Tuesday, November 13, 2012

A Philosophical Problem

Mary was in town over the weekend. D Magazine flew her down to write an article on Mexican Food in Dallas. So she and Nancy went on an epic Tex-Mex binge, stuffing themselves, Dad and eventually the whole family with unreasonable numbers of tacos and cheese enchiladas.

Finally, late Saturday evening we gathered at Dad's apartment to start to go through Mom's clothing and jewelry. Being the only guy, I walked in blind. Mary and Helen have been going through Mom's stuff since they were old enough to walk. Lucky for me Mom did not have happy memories both of going through her Mother's effects and going through Dad's Mother's effects acting as Dad's agent. She told us of how unhappy these experiences were for her and her main wish was for us to go through this process amicably. She also insisted that Susan be given voice at the table.

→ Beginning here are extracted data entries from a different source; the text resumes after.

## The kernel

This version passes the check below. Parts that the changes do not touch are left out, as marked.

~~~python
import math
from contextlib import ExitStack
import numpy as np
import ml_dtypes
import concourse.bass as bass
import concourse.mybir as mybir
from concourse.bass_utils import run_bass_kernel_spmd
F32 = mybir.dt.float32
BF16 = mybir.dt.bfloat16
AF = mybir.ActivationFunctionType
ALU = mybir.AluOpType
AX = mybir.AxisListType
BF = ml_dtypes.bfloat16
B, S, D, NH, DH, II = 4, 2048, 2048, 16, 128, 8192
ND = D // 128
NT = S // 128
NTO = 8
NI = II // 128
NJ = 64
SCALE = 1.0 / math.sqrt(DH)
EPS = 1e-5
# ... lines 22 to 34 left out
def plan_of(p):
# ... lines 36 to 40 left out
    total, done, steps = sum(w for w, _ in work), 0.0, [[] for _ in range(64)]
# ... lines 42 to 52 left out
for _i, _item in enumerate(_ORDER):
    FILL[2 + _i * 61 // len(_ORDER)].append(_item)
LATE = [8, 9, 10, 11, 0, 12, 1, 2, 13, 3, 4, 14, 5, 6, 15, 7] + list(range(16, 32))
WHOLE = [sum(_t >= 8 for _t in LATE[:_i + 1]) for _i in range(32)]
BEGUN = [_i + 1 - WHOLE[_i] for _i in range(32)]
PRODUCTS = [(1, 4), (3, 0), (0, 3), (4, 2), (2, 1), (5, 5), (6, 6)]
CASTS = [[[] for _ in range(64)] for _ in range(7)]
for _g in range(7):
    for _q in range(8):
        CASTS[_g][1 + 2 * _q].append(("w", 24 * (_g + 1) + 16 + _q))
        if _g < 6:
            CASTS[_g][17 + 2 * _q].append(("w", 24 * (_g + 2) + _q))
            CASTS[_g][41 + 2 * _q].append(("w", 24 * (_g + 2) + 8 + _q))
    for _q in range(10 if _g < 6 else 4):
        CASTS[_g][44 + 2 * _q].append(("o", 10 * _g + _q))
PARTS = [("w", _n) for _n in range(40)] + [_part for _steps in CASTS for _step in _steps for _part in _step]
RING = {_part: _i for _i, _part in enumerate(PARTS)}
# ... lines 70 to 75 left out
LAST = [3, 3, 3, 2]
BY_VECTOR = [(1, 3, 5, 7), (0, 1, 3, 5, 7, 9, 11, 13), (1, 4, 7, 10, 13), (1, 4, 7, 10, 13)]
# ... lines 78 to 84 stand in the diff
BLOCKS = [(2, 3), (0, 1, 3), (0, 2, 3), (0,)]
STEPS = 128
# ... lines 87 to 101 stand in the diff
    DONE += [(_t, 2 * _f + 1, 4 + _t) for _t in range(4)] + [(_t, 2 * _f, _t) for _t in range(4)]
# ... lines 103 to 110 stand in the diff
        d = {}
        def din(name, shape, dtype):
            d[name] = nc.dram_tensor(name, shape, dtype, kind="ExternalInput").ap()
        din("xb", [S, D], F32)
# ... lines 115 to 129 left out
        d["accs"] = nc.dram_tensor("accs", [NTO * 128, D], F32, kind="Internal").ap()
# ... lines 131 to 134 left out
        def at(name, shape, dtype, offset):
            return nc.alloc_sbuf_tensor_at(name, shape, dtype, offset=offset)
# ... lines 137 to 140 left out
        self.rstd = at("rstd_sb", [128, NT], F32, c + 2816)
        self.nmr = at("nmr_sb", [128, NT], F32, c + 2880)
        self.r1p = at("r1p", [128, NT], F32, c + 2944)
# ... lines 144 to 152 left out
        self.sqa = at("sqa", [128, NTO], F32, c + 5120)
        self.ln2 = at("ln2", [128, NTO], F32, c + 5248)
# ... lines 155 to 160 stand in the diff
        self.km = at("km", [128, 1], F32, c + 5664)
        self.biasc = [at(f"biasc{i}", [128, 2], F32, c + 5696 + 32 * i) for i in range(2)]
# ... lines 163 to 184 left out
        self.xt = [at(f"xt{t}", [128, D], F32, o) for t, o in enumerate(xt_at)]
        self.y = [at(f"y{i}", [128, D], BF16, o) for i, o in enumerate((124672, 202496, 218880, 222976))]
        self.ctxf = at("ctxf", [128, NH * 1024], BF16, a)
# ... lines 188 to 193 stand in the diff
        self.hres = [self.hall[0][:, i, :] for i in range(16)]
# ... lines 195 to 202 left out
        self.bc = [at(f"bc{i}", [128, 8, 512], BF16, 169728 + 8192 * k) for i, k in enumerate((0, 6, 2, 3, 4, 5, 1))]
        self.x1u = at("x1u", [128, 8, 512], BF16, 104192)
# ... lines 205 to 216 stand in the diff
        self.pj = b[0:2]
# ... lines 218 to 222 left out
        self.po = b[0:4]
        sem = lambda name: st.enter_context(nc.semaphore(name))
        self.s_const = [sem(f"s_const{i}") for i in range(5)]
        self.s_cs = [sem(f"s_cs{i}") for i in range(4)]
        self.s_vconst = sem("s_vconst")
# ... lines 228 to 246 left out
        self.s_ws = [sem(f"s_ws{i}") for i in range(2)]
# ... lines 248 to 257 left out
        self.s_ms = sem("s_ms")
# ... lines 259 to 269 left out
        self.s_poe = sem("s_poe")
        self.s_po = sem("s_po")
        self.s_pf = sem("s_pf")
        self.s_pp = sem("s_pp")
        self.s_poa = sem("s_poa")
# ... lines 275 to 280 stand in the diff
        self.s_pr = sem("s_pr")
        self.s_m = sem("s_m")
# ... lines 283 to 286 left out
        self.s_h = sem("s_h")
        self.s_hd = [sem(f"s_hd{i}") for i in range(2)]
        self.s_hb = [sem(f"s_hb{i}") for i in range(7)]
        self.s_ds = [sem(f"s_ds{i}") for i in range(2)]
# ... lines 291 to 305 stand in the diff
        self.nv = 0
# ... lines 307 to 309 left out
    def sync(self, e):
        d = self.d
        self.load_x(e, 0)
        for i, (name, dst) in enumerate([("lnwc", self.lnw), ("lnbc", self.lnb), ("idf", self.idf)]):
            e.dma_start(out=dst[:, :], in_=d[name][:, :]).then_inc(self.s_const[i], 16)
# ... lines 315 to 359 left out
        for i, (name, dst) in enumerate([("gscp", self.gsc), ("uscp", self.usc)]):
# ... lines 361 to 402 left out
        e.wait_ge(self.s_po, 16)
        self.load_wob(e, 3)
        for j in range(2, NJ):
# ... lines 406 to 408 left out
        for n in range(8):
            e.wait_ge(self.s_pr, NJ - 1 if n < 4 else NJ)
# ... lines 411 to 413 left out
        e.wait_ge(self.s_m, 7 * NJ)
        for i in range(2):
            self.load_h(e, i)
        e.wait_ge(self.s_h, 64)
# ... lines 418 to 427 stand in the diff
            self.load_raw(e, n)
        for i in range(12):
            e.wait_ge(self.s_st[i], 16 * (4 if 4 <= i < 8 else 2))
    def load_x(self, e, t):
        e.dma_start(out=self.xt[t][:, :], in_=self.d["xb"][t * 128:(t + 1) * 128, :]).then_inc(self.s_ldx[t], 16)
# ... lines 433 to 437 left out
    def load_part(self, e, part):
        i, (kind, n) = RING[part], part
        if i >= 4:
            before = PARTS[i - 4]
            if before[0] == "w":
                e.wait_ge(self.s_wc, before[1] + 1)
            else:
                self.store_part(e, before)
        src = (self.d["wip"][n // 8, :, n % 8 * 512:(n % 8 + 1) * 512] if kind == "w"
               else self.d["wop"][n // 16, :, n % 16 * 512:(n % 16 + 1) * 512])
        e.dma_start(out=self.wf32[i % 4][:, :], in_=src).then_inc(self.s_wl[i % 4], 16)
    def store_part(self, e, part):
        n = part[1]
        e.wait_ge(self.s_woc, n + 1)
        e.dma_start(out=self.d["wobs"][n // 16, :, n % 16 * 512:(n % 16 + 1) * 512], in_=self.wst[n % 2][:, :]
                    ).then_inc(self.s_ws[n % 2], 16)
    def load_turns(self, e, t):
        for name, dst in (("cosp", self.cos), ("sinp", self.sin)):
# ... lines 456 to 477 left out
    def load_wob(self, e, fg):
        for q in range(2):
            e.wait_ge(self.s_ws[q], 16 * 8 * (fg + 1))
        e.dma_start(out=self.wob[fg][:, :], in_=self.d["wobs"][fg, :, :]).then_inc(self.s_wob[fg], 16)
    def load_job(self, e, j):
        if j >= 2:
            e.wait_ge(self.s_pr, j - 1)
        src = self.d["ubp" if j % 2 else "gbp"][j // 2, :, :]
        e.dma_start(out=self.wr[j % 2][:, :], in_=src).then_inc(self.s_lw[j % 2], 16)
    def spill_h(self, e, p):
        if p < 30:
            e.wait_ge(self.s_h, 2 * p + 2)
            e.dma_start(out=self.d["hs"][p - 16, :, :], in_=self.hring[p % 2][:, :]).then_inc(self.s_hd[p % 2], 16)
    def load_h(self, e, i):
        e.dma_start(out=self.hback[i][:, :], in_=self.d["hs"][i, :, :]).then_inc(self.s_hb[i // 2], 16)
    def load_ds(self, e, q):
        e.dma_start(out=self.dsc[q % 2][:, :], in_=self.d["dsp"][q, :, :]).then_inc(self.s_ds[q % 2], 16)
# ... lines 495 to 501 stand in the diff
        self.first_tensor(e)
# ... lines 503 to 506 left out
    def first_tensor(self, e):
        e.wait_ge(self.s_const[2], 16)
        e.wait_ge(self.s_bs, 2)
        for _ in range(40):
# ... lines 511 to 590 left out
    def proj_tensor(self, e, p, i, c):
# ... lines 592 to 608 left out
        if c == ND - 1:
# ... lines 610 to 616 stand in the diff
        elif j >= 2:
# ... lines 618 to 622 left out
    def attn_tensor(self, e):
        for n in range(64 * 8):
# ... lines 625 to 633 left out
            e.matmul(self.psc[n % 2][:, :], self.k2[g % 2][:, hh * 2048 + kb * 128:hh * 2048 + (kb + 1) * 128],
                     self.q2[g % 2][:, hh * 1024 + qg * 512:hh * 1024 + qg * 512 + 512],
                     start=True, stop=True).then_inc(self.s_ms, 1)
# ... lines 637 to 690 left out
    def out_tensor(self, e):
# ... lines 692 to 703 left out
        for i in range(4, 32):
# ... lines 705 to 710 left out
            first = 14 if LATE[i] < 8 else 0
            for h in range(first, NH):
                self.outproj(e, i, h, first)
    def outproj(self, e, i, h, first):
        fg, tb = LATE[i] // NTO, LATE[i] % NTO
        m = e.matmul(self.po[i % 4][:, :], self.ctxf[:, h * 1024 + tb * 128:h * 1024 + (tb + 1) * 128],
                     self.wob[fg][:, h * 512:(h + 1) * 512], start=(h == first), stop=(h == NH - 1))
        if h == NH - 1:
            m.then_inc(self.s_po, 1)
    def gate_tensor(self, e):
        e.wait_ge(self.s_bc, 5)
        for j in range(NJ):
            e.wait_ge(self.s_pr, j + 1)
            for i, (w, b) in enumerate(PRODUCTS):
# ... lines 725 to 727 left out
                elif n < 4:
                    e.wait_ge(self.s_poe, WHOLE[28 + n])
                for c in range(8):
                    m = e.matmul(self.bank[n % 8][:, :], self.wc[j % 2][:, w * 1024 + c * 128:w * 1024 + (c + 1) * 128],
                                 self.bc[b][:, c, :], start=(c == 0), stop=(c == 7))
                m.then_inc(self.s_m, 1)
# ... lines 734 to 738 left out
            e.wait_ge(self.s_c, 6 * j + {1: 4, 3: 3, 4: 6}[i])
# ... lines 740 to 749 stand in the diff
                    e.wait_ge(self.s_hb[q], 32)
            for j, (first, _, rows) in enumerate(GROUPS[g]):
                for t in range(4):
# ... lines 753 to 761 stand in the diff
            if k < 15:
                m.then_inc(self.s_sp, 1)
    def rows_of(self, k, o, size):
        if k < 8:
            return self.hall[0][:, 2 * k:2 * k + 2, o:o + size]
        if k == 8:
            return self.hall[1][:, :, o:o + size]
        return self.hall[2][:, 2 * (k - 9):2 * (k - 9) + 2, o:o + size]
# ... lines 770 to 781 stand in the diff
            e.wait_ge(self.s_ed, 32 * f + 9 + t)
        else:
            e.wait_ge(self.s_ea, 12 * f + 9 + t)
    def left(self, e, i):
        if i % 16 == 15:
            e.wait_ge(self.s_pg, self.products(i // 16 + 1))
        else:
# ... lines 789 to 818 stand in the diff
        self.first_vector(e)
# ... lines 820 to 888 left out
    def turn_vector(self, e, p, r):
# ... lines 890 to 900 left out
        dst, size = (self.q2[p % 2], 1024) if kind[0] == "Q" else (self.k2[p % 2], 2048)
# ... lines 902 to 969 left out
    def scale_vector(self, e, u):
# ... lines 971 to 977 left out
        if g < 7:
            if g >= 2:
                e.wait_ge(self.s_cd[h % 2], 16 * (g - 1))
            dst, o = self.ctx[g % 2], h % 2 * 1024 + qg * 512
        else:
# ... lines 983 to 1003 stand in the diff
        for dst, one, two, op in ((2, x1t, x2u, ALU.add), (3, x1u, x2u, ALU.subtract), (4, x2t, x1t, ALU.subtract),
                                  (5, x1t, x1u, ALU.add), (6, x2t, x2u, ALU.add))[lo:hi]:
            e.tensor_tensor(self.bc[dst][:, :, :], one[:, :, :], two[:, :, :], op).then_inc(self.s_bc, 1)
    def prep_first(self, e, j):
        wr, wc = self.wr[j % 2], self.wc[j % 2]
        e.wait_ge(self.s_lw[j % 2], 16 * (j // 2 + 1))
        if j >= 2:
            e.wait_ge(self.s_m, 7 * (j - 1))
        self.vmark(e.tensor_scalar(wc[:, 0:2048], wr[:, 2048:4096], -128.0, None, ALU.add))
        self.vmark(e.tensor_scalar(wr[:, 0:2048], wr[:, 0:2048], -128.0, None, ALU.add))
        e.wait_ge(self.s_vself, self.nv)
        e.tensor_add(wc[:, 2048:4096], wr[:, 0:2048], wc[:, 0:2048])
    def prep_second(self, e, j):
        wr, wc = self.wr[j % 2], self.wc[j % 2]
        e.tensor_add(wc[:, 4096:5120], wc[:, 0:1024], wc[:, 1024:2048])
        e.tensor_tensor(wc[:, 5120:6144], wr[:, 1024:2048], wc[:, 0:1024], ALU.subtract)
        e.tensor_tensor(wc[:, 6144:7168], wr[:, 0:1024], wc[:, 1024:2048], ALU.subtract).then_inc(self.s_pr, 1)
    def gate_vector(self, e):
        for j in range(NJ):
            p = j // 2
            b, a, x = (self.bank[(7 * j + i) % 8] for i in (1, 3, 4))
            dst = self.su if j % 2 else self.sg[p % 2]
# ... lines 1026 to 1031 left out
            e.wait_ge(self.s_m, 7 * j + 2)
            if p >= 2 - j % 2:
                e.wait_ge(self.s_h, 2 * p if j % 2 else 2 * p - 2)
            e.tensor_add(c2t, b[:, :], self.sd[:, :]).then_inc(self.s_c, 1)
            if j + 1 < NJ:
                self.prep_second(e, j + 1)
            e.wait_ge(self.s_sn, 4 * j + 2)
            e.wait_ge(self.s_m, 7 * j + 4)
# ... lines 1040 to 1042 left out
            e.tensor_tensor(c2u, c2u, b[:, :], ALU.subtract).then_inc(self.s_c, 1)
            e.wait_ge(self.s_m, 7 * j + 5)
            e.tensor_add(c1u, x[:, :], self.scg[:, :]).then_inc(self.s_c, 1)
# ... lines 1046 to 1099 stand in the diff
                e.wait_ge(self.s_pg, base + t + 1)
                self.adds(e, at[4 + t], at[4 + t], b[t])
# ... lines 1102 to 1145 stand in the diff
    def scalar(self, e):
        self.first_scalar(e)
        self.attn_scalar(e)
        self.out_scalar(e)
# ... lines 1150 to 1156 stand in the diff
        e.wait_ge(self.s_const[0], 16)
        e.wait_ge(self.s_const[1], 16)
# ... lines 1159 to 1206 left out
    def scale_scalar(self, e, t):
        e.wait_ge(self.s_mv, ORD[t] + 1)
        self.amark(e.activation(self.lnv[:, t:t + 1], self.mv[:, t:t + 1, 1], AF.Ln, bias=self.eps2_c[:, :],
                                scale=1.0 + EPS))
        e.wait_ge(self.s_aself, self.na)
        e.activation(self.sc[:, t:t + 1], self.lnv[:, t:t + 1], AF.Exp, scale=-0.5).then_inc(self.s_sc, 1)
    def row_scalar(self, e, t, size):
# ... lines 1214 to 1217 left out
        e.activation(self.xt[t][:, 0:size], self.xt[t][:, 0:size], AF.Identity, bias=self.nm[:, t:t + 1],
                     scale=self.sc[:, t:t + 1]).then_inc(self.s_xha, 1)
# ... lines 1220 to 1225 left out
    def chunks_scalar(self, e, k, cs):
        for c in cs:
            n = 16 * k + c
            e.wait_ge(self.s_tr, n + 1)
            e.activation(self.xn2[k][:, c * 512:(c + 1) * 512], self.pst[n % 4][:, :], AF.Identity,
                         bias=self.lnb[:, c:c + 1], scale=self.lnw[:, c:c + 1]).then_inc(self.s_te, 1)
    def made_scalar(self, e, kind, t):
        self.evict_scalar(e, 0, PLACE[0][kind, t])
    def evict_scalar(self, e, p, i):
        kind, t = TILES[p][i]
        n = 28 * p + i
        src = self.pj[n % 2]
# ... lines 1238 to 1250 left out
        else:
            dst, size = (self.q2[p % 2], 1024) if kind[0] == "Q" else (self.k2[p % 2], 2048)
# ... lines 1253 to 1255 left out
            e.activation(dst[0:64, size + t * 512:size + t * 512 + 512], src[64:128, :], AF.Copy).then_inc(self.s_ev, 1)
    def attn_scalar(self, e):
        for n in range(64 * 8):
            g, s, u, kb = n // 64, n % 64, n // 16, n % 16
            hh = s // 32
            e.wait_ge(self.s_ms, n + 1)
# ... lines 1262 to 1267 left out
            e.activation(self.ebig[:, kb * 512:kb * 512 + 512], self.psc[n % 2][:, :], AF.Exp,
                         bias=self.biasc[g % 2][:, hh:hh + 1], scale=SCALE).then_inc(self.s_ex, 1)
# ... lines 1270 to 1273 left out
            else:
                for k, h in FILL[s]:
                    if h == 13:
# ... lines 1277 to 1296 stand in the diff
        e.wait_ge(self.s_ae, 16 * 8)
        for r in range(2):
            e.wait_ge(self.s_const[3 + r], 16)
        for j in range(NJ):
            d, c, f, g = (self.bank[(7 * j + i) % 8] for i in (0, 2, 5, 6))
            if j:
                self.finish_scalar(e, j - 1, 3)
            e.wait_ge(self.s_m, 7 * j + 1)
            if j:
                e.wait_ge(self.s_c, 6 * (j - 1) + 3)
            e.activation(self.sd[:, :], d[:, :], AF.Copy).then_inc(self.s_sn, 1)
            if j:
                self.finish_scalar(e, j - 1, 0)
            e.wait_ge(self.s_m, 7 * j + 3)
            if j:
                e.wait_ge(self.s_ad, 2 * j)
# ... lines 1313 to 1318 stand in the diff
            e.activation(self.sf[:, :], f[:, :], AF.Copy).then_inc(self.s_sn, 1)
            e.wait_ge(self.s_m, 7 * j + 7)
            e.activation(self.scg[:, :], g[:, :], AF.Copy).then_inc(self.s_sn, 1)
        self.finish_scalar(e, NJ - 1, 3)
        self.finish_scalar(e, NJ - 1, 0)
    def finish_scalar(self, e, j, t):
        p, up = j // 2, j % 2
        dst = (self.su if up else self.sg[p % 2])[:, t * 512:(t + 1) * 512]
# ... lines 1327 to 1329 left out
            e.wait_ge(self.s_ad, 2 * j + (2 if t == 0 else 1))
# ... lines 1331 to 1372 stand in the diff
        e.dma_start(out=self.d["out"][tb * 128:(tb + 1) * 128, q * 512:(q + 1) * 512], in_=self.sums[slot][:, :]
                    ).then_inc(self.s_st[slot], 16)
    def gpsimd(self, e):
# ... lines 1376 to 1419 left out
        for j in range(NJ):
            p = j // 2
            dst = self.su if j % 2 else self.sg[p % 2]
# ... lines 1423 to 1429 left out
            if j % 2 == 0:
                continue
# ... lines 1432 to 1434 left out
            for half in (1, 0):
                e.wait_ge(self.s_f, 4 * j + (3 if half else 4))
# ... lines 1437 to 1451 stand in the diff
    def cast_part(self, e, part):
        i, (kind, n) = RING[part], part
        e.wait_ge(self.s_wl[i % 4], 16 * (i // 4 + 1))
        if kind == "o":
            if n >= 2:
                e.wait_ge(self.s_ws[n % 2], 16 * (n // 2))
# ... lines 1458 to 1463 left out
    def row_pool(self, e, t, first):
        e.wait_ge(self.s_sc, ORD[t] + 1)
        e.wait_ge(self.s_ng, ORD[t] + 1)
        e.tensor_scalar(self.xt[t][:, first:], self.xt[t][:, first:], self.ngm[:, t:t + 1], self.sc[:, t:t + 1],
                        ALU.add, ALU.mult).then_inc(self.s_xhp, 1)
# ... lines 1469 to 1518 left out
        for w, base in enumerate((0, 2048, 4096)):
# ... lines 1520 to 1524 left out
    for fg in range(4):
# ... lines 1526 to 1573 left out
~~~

We were lucky enough to have had a practice run at his. When they moved to New York thirty years ago, we had to split up things from their house in Dallas as they certainly wouldn't fit into their New York apartment. Still, I was not looking forward to the day of reckoning.

I turned on the light in the dining area and walked around the table to take a seat when I glanced at the sideboard and there it was. A largish blue fabric bag containing a black box. It was the box containing Mother's ashes.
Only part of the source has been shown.